Theo scoffed lightly, a smile was broad on his face. "But you will be soon, you're my mate. This will be perfect time for the pack to get to know you before you are introduced as their Luna." His words shook me. I was to be introduced to his pack as their Luna?

Of course I knew this was going to happen eventually but my mind hadn't fully processed it. 

God, I'm going insane. Suddenly, I was filled with all these emotions. I was frightened, what if the pack didn't want me-- they hated my pack, hell they hated my actual family. How would they feel like they found out that their soon-to-be Luna was the daughter of the man that they would consider Satan?
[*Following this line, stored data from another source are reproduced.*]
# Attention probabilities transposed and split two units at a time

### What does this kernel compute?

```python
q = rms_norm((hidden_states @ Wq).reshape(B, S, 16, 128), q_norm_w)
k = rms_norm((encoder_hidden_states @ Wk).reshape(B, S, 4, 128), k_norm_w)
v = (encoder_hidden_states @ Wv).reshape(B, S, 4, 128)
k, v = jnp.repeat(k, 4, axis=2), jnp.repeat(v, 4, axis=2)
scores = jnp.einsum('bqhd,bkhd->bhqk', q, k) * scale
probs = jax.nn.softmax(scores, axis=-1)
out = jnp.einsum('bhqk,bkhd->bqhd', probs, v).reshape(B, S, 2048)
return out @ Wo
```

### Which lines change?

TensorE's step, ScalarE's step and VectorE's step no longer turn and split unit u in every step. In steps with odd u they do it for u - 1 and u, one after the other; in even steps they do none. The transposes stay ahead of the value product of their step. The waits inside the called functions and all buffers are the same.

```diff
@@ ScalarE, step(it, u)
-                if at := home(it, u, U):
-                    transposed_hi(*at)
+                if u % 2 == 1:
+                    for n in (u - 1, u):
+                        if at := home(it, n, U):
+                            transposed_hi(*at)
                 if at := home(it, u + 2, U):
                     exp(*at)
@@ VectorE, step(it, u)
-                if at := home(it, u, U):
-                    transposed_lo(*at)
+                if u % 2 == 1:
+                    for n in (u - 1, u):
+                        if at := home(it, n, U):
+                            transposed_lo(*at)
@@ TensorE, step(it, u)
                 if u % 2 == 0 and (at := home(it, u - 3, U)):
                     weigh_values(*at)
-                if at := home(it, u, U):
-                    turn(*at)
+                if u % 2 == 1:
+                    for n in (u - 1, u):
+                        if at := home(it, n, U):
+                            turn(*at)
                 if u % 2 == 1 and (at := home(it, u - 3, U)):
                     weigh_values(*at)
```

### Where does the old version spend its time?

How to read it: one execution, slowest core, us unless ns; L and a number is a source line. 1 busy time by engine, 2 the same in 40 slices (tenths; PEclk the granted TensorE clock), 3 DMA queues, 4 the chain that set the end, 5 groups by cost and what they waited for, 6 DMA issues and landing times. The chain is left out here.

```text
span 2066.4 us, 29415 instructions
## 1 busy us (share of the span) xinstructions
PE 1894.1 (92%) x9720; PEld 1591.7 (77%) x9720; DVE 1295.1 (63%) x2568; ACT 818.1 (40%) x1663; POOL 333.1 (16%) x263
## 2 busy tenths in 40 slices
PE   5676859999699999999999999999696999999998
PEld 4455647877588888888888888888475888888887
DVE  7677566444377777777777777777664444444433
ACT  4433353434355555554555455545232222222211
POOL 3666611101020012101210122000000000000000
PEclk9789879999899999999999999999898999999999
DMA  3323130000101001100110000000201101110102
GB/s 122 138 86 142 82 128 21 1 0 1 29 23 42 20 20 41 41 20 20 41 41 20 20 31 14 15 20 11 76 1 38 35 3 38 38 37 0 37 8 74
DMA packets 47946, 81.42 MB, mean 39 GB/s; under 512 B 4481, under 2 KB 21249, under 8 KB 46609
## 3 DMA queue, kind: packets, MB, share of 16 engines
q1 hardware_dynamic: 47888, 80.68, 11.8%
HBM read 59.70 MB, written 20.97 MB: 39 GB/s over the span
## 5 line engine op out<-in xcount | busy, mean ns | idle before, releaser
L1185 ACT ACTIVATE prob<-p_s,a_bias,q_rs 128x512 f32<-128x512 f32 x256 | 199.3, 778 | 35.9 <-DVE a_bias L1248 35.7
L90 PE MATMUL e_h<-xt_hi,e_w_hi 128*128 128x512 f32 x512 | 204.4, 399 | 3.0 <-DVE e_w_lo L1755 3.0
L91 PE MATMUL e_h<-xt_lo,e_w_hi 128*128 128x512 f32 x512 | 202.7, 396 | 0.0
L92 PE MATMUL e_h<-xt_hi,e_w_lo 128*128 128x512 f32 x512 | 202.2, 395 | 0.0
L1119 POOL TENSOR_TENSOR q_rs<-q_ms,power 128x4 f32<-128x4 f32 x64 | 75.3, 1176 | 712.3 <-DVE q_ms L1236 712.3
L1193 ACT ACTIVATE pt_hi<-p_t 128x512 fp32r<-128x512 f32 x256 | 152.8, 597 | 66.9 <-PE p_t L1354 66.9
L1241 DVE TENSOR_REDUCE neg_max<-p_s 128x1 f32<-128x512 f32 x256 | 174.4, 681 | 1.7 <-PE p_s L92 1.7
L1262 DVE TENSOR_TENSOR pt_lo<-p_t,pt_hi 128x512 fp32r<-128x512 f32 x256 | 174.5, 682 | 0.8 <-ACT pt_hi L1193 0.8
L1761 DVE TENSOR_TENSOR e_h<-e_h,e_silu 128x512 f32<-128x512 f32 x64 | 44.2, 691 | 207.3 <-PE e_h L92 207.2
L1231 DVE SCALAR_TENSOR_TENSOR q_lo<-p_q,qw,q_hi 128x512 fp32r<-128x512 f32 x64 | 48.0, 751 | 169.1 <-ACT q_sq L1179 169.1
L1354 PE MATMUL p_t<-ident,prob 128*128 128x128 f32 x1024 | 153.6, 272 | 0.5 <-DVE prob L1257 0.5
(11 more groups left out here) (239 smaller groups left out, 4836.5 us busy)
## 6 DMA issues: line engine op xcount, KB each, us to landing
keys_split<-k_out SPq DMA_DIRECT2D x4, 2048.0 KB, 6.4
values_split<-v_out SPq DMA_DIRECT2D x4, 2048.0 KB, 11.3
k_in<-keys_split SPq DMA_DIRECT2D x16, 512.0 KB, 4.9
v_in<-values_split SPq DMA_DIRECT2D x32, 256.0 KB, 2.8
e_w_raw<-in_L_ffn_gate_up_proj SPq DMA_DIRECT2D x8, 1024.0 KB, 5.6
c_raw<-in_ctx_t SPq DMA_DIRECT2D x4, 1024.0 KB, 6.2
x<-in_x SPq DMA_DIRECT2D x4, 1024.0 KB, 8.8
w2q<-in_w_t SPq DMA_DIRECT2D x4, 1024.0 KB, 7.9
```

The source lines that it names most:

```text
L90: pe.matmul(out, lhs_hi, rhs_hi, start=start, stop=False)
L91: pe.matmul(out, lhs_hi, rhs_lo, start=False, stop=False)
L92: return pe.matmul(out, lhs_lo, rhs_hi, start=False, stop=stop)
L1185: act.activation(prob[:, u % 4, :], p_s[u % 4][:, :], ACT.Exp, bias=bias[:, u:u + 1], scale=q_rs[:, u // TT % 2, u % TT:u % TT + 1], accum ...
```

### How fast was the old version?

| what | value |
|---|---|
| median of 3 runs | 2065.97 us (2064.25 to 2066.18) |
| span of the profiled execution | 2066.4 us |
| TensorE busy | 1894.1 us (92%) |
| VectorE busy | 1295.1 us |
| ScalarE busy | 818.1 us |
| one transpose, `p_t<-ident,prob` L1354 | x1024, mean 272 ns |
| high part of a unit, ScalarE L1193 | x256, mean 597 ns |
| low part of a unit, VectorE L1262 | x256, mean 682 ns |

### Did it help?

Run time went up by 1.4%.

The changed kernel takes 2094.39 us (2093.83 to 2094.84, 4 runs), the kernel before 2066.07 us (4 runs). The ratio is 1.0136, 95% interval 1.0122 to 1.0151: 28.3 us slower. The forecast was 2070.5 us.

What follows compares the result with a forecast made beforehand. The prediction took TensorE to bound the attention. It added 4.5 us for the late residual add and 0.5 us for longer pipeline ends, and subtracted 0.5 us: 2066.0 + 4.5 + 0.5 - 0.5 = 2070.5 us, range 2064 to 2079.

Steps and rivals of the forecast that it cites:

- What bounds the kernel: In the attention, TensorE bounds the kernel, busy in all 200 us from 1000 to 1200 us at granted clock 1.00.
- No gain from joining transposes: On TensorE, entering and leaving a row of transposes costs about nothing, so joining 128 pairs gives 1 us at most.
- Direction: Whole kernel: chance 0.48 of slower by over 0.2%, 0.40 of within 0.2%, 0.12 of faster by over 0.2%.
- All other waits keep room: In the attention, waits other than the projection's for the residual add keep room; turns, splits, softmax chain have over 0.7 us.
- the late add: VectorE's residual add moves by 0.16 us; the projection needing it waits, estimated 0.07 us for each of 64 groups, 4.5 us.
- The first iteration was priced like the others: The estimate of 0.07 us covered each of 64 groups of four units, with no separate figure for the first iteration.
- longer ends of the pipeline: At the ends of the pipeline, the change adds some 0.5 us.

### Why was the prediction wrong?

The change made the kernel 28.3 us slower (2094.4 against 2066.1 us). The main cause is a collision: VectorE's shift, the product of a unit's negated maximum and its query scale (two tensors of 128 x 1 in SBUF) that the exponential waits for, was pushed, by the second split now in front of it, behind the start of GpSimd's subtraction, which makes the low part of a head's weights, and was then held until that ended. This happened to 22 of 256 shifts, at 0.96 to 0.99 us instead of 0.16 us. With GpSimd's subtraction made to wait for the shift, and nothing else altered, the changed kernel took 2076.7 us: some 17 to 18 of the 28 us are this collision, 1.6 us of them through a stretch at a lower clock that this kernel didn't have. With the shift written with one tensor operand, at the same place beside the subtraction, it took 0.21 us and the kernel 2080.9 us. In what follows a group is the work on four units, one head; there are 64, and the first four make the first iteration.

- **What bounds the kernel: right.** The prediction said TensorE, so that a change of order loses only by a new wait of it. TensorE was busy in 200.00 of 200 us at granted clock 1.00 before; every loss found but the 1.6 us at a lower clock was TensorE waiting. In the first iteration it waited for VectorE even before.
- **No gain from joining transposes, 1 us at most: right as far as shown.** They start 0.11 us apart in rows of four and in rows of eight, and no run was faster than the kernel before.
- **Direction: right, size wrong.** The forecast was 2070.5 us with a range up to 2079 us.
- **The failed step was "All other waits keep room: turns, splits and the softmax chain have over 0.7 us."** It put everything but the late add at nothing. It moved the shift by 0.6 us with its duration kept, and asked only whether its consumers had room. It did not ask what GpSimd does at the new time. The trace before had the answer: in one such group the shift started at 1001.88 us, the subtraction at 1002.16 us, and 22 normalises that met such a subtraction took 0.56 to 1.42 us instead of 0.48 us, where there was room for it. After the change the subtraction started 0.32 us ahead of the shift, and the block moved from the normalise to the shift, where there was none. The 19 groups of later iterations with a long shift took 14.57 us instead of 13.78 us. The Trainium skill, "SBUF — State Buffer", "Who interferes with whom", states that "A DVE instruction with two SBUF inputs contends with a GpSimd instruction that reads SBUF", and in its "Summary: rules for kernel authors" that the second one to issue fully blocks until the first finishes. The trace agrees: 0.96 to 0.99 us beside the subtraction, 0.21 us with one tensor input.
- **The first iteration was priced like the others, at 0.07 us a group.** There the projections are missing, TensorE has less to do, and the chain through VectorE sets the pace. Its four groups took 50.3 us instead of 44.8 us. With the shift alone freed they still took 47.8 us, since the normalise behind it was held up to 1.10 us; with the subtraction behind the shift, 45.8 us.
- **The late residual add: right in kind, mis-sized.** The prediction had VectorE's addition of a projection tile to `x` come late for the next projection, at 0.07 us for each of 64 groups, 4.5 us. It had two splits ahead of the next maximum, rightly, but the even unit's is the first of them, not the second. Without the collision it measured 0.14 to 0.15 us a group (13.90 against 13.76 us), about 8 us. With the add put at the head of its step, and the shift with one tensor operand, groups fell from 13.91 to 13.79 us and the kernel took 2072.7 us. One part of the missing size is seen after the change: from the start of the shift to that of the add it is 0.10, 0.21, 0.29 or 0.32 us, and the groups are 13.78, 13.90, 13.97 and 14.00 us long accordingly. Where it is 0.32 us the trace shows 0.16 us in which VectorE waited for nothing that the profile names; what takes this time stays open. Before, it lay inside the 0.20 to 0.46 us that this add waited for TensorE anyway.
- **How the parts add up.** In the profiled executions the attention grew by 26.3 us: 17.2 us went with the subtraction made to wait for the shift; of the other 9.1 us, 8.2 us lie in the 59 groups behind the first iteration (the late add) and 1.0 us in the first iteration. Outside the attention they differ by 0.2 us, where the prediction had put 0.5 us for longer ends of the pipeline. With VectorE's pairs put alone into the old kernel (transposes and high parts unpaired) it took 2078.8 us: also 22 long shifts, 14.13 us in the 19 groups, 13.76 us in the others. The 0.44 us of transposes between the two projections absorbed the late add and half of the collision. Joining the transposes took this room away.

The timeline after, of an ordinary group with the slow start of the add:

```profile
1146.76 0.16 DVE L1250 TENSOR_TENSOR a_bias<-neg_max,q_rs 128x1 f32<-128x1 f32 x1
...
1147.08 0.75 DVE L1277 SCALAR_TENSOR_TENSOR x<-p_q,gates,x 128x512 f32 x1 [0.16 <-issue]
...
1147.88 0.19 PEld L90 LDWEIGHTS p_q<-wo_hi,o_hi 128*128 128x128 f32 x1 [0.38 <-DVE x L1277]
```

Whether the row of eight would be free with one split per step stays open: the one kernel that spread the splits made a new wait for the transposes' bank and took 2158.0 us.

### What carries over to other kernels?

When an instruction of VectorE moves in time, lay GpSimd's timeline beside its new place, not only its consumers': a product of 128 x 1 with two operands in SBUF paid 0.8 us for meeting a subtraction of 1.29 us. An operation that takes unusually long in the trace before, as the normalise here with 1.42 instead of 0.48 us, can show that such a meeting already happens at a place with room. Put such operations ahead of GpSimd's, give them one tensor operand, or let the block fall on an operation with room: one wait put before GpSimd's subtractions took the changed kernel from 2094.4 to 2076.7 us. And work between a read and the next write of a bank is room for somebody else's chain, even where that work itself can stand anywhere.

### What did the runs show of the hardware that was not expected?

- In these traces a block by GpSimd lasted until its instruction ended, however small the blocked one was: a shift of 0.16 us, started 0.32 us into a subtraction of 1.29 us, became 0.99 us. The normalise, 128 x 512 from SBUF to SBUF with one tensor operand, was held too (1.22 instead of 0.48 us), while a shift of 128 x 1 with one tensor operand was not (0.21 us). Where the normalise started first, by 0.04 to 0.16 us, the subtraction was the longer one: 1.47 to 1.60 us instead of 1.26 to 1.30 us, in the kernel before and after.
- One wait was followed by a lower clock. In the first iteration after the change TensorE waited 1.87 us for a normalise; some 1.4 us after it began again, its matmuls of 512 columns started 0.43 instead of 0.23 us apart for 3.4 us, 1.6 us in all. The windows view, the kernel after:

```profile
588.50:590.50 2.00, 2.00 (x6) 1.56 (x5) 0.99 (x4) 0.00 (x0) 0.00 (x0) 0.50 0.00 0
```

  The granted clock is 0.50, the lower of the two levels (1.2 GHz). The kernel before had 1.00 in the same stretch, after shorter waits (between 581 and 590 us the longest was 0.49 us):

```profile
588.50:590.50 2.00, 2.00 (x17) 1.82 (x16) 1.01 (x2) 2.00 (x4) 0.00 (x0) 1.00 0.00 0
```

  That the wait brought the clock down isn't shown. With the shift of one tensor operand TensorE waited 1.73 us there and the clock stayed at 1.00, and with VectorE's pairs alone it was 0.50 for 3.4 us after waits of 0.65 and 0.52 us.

Immediately I began to shake my head profusely; "I don't know Theo, no." I was backing away as I spoke in a shaky tone however before I could get any further away, Theo had gotten a grip on my arms and held me in place close to him. 

"What? Are you okay, Holly? What's the matter?" His questions were coming at me like quick-fire. Worry was evident on his face by the way his brows her furrowed and his eyes were squinted, wrinkles becoming visible on his forehead.  

"What if they don't like me?" I cringed at how weak I sounded, this wasn't me. I was a tough bitch back in my pack-- but then again, I was liked in my pack. The fear of Theo's pack-- the pack I was supposedly meant to co-lead-- hating me was almost crippling. 

"Why on earth would you think that the pack would dislike you? That is impossible, love." I let out a breathy chuckle at his words as they somewhat made me feel better but it quickly faded away. 

"My father," I sighed, my head falling down. "They will hate me because of what my father did to your pack." Instantly, I felt warmth as Theo had surrounded my face with his hands. He pulled my head up, my eyes meeting his-- the colour of glistening swimming pools.

"They will not hate you for something that you had no control over, stop pushing yourself down over something you didn't even know about. " As gently as he could, he pressed his lips upon mine-- the small gesture lightening up my mood as I couldn't help but wrap my arms around his torso and pulled him closer to me, his warmth almost burning my body with pleasure.